Сказав это, он как-то странно и даже смешно улыбнулся, но вдруг, как бы разгорячившись, воскликнул:
– Не напоминайте мне про мой поступок три дня назад! Мне очень стыдно было эти три дня… Я знаю, что я виноват…
– Да… да что же вы такого ужасного сделали?
– Я вижу, что вам, может быть, за меня всех стыднее, Евгений Павлович; вы краснеете, это черта прекрасного сердца. Я сейчас уйду, будьте уверены.
– Да что это он? Припадки, что ли, у него так начинаются? – испуганно обратилась Лизавета Прокофьевна к Коле.
– Не обращайте внимания, Лизавета Прокофьевна, у меня не припадок; я сейчас уйду. Я знаю, что я… обижен природой. Я был двадцать четыре года болен, до двадцатичетырехлетнего возраста от рождения. Примите же как от больного и теперь. Я сейчас уйду, сейчас, будьте уверены. Я не краснею, – потому что ведь от этого странно же краснеть, не правда ли? – но в обществе я лишний… Я не от самолюбия… Я в эти три дня передумал и решил, что я вас искренно и благородно должен уведомить при первом случае. Есть такие идеи, есть высокие идеи, о которых я не должен начинать говорить, потому что я непременно всех насмешу; князь Щ. про это самое мне сейчас напомнил… У меня нет жеста приличного, чувства меры нет; у меня слова другие, а не соответственные мысли, а это унижение для этих мыслей. И потому я не имею права… к тому же я мнителен, я… я убежден, что в этом доме меня не могут обидеть и любят меня более, чем я стою, но я знаю (я ведь наверно знаю), что после двадцати лет болезни непременно должно было что-нибудь да остаться, так что нельзя не смеяться надо мной… иногда… ведь так?
Он как бы ждал ответа и решения, озираясь кругом. Все стояли в тяжелом недоумении от этой неожиданной, болезненной и, казалось бы, во всяком случае беспричинной выходки. Но эта выходка подала повод к странному эпизоду.
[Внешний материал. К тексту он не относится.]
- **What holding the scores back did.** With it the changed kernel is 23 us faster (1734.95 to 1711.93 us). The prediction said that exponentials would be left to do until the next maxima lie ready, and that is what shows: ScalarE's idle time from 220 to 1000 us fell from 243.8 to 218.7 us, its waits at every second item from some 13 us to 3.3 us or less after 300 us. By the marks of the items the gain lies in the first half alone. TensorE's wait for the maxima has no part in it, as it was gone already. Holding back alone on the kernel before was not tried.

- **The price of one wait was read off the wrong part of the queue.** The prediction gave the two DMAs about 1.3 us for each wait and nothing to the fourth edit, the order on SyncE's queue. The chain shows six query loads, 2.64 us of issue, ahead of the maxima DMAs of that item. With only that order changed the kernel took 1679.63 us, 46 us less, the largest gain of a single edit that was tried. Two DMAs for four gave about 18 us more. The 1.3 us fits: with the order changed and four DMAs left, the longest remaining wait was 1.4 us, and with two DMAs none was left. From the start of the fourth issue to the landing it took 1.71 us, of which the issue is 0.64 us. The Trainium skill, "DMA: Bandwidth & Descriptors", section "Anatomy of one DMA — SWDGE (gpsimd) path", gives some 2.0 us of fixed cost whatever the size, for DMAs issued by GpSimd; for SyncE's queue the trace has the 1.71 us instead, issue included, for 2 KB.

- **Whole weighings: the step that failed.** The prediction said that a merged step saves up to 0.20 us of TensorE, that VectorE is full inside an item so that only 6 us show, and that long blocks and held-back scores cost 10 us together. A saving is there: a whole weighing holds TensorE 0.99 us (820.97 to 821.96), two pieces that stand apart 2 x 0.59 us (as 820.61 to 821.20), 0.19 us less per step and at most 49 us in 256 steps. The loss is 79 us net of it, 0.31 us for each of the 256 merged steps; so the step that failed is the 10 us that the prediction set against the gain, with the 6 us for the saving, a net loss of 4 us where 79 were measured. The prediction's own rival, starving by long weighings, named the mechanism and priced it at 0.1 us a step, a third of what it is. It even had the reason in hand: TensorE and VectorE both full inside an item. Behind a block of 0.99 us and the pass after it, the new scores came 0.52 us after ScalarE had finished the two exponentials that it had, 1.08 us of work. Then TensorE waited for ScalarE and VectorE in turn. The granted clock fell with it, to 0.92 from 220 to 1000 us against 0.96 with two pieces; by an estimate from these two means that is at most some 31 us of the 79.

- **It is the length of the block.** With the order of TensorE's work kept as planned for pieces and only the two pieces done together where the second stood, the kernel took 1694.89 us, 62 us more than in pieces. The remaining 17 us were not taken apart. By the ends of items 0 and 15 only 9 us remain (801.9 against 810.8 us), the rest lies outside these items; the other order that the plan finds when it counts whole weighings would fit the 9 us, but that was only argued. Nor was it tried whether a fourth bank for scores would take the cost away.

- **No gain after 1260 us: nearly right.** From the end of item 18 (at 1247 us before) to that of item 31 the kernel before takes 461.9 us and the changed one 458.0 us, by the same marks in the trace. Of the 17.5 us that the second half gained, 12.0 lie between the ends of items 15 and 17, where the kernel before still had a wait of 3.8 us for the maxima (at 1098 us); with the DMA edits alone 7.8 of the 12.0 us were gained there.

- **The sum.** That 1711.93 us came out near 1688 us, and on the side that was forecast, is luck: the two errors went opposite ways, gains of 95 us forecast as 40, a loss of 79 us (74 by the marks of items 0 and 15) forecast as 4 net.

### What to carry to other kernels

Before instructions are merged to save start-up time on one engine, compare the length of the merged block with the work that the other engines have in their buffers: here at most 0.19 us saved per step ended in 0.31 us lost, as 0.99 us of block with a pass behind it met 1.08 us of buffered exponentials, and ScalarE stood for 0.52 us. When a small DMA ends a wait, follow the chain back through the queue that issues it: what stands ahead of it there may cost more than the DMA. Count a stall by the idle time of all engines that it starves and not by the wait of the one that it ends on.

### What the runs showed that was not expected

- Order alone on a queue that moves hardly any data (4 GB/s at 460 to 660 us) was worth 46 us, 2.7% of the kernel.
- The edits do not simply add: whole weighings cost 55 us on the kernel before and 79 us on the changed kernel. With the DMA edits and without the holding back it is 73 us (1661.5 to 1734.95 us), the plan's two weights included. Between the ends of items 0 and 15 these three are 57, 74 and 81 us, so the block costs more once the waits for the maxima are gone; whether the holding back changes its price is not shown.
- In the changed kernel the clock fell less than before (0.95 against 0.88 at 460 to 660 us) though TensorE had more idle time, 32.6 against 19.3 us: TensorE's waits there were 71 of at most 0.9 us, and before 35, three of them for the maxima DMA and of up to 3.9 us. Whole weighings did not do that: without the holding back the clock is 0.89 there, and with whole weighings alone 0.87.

– Для чего вы это здесь говорите? – вдруг вскричала Аглая, – для чего вы это
Казалось, она была в последней степени негодования: глаза ее метали искры. Князь стоял пред ней немой и безгласный и вдруг побледнел.
– Здесь ни одного нет, который бы стоил таких слов! – разразилась Аглая, – здесь все, все не стоят вашего мизинца, ни ума, ни сердца вашего! Вы честнее всех, благороднее всех, лучше всех, добрее всех, умнее всех! Здесь есть недостойные нагнуться и поднять платок, который вы сейчас уронили… Для чего же вы себя унижаете и ставите ниже всех? Зачем вы всё в себе исковеркали, зачем в вас гордости нет?
– Господи, можно ли было подумать? – всплеснула руками Лизавета Прокофьевна.
– Рыцарь бедный! Ура! – крикнул в упоении Коля.
– Молчите!.. Как смеют меня здесь обижать в вашем доме! – набросилась вдруг Аглая на Лизавету Прокофьевну, уже в том истерическом состоянии, когда не смотрят ни на какую черту и переходят всякое препятствие. – Зачем меня все, все до единого мучают! Зачем они, князь, все три дня пристают ко мне из-за вас? Я ни за что за вас не выйду замуж! Знайте, что ни за что и никогда! Знайте это! Разве можно выйти за такого смешного, как вы? Вы посмотрите теперь в зеркало на себя, какой вы стоите теперь!.. Зачем, зачем они дразнят меня, что я за вас выйду замуж? Вы должны это знать! Вы тоже в заговоре с ними!
– Никто никогда не дразнил! – пробормотала в испуге Аделаида.